精選版 日本国語大辞典 「当・宛」の意味・読み・例文・類語
あて【当・宛】
[1] 〘名〙 (動詞「あてる(当)」の連用形の名詞化)
② 頼みになるもの。たより。→あてにする。
※虎寛本狂言・米市(室町末‐近世初)「有様(ありやう)は私もこなたをあてに致いて参りましたが」
③ 借金をするとき、それが返せない場合、貸し手が自由に処分してよいとする保証の物。抵当。
④ 物を打ったり切ったりなどする時、下に置く台。
※書紀(720)雄略一三年九月(前田本訓)「石を以て質(アテ)と為(し)」
⑤ 補強したり保護したりするためにあてがうもの。「肩当て」「胸当て」など熟して用いることが多い。

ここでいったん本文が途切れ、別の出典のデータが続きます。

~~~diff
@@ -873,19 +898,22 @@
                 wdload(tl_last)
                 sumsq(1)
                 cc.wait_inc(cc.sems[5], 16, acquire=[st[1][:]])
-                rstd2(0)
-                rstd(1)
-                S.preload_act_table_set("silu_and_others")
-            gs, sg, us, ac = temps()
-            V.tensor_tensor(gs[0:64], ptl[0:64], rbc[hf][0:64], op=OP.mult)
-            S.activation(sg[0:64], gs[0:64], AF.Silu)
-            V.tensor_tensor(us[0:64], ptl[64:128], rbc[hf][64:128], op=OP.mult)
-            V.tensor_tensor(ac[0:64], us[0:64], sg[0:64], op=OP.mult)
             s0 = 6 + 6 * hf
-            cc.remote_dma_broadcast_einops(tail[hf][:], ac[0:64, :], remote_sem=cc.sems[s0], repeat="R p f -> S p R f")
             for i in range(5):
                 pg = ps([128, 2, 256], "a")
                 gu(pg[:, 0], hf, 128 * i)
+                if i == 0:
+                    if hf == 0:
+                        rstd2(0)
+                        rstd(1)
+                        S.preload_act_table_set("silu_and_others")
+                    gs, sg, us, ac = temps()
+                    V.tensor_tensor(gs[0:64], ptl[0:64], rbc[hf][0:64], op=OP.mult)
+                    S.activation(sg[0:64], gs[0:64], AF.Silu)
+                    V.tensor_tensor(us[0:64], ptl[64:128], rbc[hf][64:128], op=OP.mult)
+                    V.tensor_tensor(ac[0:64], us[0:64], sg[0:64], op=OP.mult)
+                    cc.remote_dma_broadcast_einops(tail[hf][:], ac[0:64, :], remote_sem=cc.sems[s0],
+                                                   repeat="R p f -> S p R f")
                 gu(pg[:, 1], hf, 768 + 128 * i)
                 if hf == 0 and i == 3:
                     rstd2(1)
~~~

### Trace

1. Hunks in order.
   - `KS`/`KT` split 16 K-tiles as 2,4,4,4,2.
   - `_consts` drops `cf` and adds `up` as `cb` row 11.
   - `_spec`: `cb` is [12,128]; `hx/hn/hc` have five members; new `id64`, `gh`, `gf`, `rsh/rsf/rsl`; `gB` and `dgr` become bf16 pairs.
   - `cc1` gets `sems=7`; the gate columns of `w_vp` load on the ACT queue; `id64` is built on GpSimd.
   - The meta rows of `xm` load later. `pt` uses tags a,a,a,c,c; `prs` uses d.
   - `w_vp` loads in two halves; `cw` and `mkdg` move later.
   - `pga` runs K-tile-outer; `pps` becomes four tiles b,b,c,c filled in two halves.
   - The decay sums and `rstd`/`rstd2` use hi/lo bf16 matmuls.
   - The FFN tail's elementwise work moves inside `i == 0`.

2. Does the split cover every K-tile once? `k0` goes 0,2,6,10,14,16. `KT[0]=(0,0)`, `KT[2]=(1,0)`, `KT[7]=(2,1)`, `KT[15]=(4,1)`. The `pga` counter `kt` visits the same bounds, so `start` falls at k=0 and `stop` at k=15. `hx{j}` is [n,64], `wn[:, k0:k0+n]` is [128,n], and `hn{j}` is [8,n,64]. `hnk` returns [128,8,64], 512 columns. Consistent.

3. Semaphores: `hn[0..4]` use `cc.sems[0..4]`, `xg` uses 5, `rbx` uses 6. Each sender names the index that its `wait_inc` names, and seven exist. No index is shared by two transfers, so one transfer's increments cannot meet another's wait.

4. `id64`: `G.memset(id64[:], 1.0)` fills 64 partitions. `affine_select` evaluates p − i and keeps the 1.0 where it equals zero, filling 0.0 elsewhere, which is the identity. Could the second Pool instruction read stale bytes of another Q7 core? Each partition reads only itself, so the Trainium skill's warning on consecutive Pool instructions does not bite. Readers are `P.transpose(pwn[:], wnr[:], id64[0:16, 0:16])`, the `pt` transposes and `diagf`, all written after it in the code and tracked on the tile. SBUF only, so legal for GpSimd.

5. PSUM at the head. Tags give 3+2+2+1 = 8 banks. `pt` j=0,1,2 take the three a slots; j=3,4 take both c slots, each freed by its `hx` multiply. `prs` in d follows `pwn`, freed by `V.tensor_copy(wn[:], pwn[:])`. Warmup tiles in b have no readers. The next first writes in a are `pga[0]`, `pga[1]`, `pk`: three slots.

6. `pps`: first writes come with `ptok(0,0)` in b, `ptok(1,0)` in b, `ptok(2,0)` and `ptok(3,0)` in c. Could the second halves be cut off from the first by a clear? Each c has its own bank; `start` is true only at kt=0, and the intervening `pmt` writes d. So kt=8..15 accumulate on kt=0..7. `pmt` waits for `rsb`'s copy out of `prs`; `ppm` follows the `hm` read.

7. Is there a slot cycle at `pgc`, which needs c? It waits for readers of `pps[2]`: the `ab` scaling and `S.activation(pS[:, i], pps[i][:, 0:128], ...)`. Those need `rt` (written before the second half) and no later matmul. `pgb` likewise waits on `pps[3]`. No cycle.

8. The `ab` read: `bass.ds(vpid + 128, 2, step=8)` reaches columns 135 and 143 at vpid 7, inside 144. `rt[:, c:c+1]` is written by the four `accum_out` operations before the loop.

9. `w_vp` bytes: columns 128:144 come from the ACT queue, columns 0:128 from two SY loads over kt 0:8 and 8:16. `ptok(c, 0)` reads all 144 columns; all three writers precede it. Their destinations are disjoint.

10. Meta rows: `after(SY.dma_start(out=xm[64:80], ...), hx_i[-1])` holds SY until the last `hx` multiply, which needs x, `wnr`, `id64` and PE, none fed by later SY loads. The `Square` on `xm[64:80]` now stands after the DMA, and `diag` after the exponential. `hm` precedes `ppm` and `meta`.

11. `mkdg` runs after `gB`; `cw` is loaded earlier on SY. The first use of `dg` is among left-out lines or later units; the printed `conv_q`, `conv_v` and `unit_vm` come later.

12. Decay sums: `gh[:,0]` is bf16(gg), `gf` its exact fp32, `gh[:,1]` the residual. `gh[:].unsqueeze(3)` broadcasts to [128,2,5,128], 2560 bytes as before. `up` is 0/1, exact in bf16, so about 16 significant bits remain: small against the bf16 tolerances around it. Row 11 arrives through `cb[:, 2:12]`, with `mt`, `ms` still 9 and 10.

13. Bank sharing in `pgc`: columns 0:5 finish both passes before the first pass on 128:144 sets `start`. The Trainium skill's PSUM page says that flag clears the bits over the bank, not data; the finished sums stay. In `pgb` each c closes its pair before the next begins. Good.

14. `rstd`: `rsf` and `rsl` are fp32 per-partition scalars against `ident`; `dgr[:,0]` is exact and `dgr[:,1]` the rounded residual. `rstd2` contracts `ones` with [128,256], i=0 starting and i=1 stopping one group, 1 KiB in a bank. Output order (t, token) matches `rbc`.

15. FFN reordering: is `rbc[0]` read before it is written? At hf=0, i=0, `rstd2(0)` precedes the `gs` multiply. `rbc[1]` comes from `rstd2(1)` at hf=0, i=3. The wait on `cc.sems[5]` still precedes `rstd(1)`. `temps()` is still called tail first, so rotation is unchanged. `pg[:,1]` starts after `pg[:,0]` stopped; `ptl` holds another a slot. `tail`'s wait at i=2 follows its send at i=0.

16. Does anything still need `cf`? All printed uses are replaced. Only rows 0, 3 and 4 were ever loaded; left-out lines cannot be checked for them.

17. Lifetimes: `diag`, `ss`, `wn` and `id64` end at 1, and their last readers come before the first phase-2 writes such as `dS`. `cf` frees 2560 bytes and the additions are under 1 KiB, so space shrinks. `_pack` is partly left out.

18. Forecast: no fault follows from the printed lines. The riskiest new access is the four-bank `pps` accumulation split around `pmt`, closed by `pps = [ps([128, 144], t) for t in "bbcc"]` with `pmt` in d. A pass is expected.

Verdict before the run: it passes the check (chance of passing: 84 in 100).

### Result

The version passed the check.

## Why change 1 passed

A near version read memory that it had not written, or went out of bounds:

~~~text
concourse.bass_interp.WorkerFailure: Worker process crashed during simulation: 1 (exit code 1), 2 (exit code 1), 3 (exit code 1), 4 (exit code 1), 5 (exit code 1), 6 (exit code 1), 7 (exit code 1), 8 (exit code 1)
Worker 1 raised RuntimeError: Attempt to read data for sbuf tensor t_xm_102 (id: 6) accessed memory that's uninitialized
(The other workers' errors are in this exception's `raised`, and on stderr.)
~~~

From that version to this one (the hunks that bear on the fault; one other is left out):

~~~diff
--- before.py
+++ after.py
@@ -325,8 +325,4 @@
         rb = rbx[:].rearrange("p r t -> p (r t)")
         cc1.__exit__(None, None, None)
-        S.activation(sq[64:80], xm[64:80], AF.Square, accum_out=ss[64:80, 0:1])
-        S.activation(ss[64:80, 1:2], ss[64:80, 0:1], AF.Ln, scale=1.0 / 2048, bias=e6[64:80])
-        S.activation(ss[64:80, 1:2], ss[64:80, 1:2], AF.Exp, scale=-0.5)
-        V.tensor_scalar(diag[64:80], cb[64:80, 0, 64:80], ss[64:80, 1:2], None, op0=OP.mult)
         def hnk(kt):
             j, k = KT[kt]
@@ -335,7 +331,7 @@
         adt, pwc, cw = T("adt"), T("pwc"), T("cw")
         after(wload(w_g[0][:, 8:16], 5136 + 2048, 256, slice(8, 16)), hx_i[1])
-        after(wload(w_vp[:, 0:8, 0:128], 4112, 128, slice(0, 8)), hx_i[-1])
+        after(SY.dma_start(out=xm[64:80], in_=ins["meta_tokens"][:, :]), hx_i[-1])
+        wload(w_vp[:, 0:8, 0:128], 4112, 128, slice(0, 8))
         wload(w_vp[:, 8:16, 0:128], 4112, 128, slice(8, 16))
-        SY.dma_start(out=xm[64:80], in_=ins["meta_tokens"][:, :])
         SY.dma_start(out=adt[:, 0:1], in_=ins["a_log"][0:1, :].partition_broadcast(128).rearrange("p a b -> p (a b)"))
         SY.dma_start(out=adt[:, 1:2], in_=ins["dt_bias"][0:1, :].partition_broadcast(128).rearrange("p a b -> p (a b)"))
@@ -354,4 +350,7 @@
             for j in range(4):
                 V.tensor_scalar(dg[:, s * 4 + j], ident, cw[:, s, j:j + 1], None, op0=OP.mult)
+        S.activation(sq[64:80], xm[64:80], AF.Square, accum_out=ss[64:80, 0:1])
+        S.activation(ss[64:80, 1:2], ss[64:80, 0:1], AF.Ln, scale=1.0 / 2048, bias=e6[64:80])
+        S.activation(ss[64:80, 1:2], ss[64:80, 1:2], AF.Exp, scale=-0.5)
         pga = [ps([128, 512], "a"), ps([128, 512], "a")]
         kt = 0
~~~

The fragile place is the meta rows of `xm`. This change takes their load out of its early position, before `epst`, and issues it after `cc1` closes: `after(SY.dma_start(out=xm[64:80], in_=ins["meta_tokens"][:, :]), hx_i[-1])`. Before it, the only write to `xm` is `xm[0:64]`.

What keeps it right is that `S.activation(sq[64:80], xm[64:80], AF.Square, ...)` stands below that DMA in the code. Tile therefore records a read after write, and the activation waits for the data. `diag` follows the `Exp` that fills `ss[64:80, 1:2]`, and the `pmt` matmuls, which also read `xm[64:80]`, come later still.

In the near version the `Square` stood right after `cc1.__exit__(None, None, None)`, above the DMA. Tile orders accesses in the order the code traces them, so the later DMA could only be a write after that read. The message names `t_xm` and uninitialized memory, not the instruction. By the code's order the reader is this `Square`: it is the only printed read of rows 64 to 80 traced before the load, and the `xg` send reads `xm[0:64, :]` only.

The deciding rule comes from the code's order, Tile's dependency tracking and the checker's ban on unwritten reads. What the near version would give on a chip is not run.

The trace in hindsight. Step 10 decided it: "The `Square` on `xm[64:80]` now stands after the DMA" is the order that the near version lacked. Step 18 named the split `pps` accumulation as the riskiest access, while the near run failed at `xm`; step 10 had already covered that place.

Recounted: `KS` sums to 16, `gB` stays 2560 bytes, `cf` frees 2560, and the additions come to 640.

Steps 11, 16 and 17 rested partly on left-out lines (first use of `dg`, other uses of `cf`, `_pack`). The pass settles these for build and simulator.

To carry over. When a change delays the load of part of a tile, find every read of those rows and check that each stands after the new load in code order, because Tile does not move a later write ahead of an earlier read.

※浄瑠璃・本朝二十四孝(1766)四「ひらりと付け入る勝頼を、さしつたりと真の当(アテ)」
⑦ (宛) 文書や手紙などの差し出し先。
※近世紀聞(1875‐81)〈染崎延房〉四「御憐察遊さるるやう歎願なせる趣きを右小弁家の宛(アテ)にして」
⑧ 食事のおかずをいう、演劇社会などの隠語。
※浮世草子・当世芝居気質(1777)一「ホヲけふは何とおもふてじゃ大(やっかい)な菜(アテ)(〈注〉さい)ぢゃな」
⑨ 酒のさかな。つまみ。
⑩ 馬術で、馬の心を動かしたり、驚かすもの。あてもの。
⑫ 檜(ひのき)で作った火縄。〔随筆・甲子夜話(1821‐41)〕
[2] 〘接尾〙 (宛)
(イ) 配分する物を示す数詞の下につく。ずつ。
※宇津保(970‐999頃)藤原の君「漬豆を一さやあてに出だすとも」
(ロ) 配分を受けるものの単位を示す数詞の下につく。あたり。